Data science. We see that the ELT reduce the Data science work by 80%!The main reason is that they can create a dataset within minutes. By cloning an ELT of specific business unit
And add more features.
2. Deployment - ELT helps Data engineers deploy the ML model, since all the RAW Data is in one place, and the model was created upon this data and not aggregated data.
3. No lag - NO scheduler - you become more realtime.
We are going to increase our usage in Presto Connectors.
Kafka, we are going to change our alerts system ( for business KPI’s) from Data-lake to kafka.To ensure faster findings on real-time!

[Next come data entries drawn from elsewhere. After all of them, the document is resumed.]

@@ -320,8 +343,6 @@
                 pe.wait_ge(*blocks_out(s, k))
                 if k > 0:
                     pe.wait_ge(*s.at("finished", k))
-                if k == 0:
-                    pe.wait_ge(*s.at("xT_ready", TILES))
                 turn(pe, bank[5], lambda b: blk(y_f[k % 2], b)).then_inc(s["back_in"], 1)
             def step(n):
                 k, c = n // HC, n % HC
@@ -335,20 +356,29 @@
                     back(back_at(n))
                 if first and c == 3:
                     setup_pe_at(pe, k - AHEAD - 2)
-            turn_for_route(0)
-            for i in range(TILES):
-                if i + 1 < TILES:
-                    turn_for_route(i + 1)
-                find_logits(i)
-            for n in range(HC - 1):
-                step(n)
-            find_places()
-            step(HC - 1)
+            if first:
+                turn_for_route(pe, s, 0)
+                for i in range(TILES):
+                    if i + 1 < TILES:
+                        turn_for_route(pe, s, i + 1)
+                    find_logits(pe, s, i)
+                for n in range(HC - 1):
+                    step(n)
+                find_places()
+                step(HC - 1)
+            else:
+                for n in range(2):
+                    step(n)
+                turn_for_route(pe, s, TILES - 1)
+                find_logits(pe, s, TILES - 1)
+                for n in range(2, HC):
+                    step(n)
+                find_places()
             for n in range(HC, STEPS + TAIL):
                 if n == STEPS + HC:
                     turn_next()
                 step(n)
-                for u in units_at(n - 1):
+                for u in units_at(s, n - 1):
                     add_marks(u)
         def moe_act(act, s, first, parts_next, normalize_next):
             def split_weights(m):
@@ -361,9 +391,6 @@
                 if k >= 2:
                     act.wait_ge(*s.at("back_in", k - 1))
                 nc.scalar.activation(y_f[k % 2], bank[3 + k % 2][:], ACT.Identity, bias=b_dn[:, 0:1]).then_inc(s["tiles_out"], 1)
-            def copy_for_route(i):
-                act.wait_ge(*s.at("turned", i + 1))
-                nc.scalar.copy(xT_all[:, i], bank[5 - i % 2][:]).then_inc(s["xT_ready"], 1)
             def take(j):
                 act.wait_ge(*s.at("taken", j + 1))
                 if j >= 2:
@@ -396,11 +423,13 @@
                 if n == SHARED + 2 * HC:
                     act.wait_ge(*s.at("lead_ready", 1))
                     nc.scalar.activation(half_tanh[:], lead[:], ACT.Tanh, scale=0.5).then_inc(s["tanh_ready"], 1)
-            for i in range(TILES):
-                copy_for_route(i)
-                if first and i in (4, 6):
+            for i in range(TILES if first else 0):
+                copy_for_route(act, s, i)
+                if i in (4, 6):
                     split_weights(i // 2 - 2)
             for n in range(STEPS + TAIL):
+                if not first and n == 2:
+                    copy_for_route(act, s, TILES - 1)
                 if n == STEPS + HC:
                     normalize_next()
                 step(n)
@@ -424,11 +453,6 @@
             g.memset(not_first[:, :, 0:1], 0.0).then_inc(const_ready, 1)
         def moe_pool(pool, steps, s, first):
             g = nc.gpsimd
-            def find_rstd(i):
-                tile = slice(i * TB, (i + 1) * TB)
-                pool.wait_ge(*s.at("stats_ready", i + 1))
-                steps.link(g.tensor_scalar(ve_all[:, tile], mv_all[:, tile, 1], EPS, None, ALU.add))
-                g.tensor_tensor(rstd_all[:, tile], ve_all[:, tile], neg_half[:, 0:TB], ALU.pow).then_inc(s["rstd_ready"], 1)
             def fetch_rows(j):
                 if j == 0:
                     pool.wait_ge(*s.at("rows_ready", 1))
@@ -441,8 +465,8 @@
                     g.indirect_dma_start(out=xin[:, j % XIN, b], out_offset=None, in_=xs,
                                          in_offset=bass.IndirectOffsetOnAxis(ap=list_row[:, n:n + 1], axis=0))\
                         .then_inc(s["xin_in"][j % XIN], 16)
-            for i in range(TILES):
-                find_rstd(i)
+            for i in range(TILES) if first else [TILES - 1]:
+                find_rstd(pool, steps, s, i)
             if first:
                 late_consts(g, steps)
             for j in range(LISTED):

Scylla DB - increase our insights into Scylla-DB for our ML models.
ElasticSearch - We use ElasticSearch via Kibana to monitor server logs and r&d logs, we see strong needs to be able to join those logs with business KPI’s
A few notes to take home
Data-Lake - Keep all your data in one place, it will save you time, effort & money.
Qubole - Use Big Data services like Qubole to be able to focus on your business and not on the maintenance
Scale - Presto Scales just works perfect
ELT - don’t do ETL’s, you don’t need them anymore.
With Presto, you can be much more agile to your business
Free to LearnAs i always encourage my team TO DO, take 10% of your time, learn & play with the data.